I read this piece on “33 Unusual Tips to Being a Better Writer” the other day and one of the suggestions was to “tell people something that nobody knows about you.”  This, of course, got me thinking and giddy.  But then I got nervous.  And then I got it excited.  And then I got nervous again. 

I am in some ways quite reserved and in other ways quite open. (Deja vu: have I written this before?)  With those who only sort of know me I am reserved.  With those who really know me, well, I’m quite open.  Perhaps not ironically, when I write I turn to that really open self, so much so that I usually have someone read my stuff before I post it on my blog.  This is typically my husband, who happens to be both my biggest fan and my biggest critic.  He will sometimes say, “ should probably remove the line where you talk about…” and then I either remove it, or not.  Basically, he will tell me if I’ve pushed the envelope too far, which is not uncommon.  This is a good thing, though I’m already pretty certain that my in-laws no longer think I’m the pure, little, delicate flower they once thought I was, although I still am a flower.  (I like to think so anyway.)

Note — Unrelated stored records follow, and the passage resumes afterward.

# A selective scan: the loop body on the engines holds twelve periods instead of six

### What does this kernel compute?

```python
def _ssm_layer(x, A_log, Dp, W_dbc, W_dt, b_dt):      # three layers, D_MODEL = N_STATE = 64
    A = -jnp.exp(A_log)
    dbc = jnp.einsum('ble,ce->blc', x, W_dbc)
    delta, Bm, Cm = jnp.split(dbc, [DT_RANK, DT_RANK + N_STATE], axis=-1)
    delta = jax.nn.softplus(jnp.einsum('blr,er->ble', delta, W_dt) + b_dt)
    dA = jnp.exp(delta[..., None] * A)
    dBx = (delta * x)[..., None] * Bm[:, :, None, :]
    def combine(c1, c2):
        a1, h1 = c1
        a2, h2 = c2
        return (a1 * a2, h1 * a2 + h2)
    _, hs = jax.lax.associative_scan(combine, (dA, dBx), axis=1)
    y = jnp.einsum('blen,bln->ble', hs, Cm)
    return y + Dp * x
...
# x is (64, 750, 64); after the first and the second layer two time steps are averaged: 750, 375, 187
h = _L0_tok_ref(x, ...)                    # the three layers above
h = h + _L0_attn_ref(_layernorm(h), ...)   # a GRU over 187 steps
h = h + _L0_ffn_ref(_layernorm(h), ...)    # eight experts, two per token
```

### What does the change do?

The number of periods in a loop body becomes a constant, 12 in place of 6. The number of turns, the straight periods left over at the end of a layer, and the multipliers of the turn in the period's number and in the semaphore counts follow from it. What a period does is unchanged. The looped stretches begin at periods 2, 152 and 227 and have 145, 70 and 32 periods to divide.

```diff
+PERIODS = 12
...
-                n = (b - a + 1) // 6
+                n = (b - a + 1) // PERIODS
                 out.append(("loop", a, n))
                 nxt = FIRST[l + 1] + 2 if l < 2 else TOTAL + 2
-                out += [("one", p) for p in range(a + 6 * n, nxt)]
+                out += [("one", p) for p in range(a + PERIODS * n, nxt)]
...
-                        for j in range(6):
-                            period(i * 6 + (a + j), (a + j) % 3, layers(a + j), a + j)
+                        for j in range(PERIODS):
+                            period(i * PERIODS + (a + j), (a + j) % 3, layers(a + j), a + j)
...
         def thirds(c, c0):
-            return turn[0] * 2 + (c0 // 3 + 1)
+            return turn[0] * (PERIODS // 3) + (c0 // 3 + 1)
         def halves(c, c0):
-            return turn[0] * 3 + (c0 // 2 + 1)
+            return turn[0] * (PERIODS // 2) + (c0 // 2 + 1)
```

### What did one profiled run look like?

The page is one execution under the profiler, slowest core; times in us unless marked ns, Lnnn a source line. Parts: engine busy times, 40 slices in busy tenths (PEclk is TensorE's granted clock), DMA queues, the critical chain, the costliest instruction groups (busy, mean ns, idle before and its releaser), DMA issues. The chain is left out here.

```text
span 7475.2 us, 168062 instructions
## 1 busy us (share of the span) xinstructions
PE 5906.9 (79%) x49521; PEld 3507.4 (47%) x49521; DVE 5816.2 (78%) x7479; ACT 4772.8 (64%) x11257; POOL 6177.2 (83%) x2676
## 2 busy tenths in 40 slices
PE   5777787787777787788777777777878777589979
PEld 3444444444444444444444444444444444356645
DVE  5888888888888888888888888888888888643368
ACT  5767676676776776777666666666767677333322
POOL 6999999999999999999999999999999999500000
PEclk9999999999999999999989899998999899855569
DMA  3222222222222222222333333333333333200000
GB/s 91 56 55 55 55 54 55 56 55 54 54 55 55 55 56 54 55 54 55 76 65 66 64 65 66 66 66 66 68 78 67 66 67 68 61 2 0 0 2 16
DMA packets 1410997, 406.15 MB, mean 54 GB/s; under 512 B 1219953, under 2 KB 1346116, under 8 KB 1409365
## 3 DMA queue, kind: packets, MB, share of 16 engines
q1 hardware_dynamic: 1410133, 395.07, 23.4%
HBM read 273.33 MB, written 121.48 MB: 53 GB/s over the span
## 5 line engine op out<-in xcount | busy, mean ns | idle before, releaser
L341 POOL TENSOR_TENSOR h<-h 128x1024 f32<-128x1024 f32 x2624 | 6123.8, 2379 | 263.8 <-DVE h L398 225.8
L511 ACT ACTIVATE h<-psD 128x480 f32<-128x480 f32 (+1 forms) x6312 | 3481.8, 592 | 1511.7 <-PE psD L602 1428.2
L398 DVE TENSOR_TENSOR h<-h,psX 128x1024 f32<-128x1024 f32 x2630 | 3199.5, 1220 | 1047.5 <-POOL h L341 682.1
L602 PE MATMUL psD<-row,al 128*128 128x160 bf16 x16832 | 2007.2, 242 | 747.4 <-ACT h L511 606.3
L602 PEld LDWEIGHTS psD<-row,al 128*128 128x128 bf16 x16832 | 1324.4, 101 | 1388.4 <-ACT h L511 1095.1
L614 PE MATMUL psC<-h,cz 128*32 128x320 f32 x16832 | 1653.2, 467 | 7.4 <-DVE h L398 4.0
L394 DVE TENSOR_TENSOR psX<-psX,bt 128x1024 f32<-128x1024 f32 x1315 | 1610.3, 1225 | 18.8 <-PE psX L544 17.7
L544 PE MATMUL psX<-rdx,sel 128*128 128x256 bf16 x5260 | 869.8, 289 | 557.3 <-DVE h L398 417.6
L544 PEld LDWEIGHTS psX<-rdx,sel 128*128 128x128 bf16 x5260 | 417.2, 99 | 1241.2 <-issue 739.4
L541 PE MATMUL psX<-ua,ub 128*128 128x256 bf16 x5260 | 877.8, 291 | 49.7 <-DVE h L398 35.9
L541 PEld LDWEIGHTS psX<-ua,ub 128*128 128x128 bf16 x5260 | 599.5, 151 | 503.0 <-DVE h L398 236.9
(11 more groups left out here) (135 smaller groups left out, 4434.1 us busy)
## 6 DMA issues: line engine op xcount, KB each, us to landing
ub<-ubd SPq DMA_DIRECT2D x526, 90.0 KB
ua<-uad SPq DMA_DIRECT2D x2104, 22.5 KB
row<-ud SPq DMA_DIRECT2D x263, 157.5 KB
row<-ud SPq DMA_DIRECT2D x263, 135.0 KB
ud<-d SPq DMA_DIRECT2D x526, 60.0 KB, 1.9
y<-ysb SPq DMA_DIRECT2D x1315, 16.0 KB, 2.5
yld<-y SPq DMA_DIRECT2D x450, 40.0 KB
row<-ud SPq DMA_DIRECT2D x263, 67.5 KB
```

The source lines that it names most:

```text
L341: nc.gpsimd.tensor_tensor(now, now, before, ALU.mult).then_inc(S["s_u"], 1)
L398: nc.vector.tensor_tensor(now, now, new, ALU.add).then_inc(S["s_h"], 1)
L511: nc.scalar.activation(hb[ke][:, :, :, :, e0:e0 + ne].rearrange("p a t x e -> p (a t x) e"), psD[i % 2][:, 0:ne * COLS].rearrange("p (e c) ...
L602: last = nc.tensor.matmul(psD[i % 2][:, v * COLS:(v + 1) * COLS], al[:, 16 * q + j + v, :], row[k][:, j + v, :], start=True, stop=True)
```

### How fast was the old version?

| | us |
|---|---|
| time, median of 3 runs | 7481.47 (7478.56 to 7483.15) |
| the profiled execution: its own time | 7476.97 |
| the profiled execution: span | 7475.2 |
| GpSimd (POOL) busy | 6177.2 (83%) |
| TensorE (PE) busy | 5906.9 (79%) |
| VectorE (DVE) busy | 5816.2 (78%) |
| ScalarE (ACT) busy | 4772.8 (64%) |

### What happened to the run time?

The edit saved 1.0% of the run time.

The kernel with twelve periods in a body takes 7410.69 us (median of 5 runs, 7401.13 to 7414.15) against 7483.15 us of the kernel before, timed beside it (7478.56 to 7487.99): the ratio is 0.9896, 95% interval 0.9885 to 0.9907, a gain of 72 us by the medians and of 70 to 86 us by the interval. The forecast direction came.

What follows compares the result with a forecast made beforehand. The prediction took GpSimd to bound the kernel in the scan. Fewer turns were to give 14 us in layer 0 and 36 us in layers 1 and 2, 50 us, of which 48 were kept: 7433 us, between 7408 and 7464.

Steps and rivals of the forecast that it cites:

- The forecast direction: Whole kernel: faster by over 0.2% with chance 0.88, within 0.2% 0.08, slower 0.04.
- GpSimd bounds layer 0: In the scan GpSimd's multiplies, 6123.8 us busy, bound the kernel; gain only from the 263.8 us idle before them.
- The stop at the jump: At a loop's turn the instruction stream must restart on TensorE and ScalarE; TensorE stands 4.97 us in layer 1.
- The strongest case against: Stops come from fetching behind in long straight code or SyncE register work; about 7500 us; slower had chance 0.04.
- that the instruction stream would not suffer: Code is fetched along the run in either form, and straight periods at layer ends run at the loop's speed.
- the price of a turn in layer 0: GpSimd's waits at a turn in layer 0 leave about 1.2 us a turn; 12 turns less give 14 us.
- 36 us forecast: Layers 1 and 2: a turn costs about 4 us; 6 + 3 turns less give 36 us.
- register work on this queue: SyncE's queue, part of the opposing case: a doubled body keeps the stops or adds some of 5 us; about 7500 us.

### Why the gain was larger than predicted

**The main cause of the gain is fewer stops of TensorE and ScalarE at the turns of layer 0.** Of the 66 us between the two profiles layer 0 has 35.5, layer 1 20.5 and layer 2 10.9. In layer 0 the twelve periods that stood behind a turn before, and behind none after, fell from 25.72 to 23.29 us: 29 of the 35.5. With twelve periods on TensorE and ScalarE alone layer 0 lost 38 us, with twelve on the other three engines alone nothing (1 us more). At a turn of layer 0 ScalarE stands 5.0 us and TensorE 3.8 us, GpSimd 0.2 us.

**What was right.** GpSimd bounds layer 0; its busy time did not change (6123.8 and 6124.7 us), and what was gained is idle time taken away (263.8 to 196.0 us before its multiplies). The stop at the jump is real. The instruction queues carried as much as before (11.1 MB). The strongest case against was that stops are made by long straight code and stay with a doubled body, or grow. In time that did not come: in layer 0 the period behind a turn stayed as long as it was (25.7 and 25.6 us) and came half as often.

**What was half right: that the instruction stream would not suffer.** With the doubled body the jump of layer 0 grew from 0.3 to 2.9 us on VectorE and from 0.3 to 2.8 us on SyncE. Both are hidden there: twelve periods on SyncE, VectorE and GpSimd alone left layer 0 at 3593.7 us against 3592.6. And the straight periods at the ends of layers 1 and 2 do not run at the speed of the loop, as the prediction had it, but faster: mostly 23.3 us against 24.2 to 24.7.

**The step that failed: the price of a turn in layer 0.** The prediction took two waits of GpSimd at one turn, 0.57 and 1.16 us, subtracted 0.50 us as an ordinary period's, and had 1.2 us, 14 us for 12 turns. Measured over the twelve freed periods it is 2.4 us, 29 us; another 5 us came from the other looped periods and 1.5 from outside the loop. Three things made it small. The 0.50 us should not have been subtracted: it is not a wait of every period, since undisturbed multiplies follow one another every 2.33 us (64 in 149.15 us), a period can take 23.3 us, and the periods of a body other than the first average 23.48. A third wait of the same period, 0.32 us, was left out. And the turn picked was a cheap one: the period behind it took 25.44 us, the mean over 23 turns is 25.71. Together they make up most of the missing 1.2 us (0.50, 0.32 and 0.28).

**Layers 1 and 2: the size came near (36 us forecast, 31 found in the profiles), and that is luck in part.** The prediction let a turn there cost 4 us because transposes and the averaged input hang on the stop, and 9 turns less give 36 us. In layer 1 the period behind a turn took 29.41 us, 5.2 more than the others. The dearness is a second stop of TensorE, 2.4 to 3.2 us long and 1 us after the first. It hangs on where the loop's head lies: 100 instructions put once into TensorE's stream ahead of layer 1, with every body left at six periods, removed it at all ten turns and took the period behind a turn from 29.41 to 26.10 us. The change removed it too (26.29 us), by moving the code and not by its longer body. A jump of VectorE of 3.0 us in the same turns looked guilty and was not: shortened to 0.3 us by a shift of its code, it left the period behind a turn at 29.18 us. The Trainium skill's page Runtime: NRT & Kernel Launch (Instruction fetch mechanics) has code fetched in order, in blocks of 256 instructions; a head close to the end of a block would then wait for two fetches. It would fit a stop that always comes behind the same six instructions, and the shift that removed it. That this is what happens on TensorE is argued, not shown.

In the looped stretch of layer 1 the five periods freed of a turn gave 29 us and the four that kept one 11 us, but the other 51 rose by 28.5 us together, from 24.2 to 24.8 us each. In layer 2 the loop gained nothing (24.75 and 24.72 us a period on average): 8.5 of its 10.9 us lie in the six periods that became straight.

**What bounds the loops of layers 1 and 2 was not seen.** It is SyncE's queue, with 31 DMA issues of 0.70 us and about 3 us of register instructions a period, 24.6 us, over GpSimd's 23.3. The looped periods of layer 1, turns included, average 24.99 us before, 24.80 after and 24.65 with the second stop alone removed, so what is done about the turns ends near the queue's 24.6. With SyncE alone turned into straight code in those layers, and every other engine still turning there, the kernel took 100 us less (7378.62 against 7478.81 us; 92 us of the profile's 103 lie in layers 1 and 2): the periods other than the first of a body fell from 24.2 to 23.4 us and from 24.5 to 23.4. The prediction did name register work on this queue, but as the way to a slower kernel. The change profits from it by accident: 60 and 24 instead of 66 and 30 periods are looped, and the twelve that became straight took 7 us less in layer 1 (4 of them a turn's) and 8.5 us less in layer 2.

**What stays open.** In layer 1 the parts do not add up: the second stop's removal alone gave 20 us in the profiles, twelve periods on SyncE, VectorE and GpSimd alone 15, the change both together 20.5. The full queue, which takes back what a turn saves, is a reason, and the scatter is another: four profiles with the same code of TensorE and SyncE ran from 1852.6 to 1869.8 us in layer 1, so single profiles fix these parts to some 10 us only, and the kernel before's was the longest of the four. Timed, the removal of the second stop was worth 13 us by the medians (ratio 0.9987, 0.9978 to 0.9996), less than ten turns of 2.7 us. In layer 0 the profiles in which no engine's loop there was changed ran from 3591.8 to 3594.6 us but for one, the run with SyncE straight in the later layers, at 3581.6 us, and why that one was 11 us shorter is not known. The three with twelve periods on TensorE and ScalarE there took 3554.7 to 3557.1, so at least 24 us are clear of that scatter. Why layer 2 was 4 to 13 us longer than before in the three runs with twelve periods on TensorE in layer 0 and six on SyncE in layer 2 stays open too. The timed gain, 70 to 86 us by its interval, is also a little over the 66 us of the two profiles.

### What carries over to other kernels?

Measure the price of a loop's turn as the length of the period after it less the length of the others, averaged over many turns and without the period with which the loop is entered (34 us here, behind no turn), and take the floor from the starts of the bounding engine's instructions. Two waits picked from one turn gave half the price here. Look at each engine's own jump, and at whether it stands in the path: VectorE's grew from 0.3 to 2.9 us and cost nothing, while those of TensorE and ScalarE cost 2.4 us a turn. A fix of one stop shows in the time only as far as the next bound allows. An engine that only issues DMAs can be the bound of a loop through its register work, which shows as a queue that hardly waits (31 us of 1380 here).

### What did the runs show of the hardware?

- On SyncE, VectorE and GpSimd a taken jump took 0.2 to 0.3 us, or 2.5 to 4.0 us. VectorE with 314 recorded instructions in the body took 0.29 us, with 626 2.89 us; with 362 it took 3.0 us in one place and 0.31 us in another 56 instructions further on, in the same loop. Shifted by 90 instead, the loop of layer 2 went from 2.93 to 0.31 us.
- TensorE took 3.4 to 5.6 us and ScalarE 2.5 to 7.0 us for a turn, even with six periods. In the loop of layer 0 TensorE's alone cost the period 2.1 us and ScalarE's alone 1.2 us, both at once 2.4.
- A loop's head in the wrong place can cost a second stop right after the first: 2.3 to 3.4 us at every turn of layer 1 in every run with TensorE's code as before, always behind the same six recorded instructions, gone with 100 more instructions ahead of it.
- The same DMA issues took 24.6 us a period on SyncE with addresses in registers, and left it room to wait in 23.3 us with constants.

The truth is that it’s really difficult to be equal parts reserved and blatantly honest in a world that expects you to be either black or white.  If I’m in reserved mode will I shock someone if I accidentally make an inappropriate joke, if I say something off-color?  Or do I just bite my lip the whole time and listen to what everyone around me is saying, making witty responses in my head?  At a conference last year a fella kept trying to get me to say a swear word as if I’ve never sworn before.  My internal response was, What the H?!  I swear as much as the next gal – you just have to get me in the right mood.  But of course, I relented, even if it felt contrived to say something just because some guy was asking me to.  To say the eff word when someone asks you to just feels dirty.  But I guess that’s okay.  I don’t mind dirty every now and again.

What I’ve learned is that when I’m open, honest Sarah out in the world (that is the Sarah I happen to be most familiar with), I’ve realized that I suddenly become popular, a phenomenon that makes me equal parts uncomfortable and empowered.  (But alas, this going-against-the-grain thing all the time can get tiring, so I've found myself rolling wit it.)

Being yourself, whatever that may be – reserved, open, or in between – is the state where we're most happy and content, and that is important when you’re out there in the world, as much as when you’re eating Chinese food and talking about sex with your bestie.  For me, open, honest Sarah is actually the true Sarah – the Sarah I’ve always known.  Reserved Sarah is what I am when I’m perhaps not feeling entirely comfortable, which translates to a certain amount of inauthenticity for me.  And no one wants to feel inauthentic. 

I feel.  I am curious.  I am passionate.  I like getting to the nitty gritty.  I am both a rule breaker and a nerd, and I happen to like it that way. 

Depending on who you are, maybe you already know this, maybe you don’t.  But either way, you may not even care, and that is totally okay.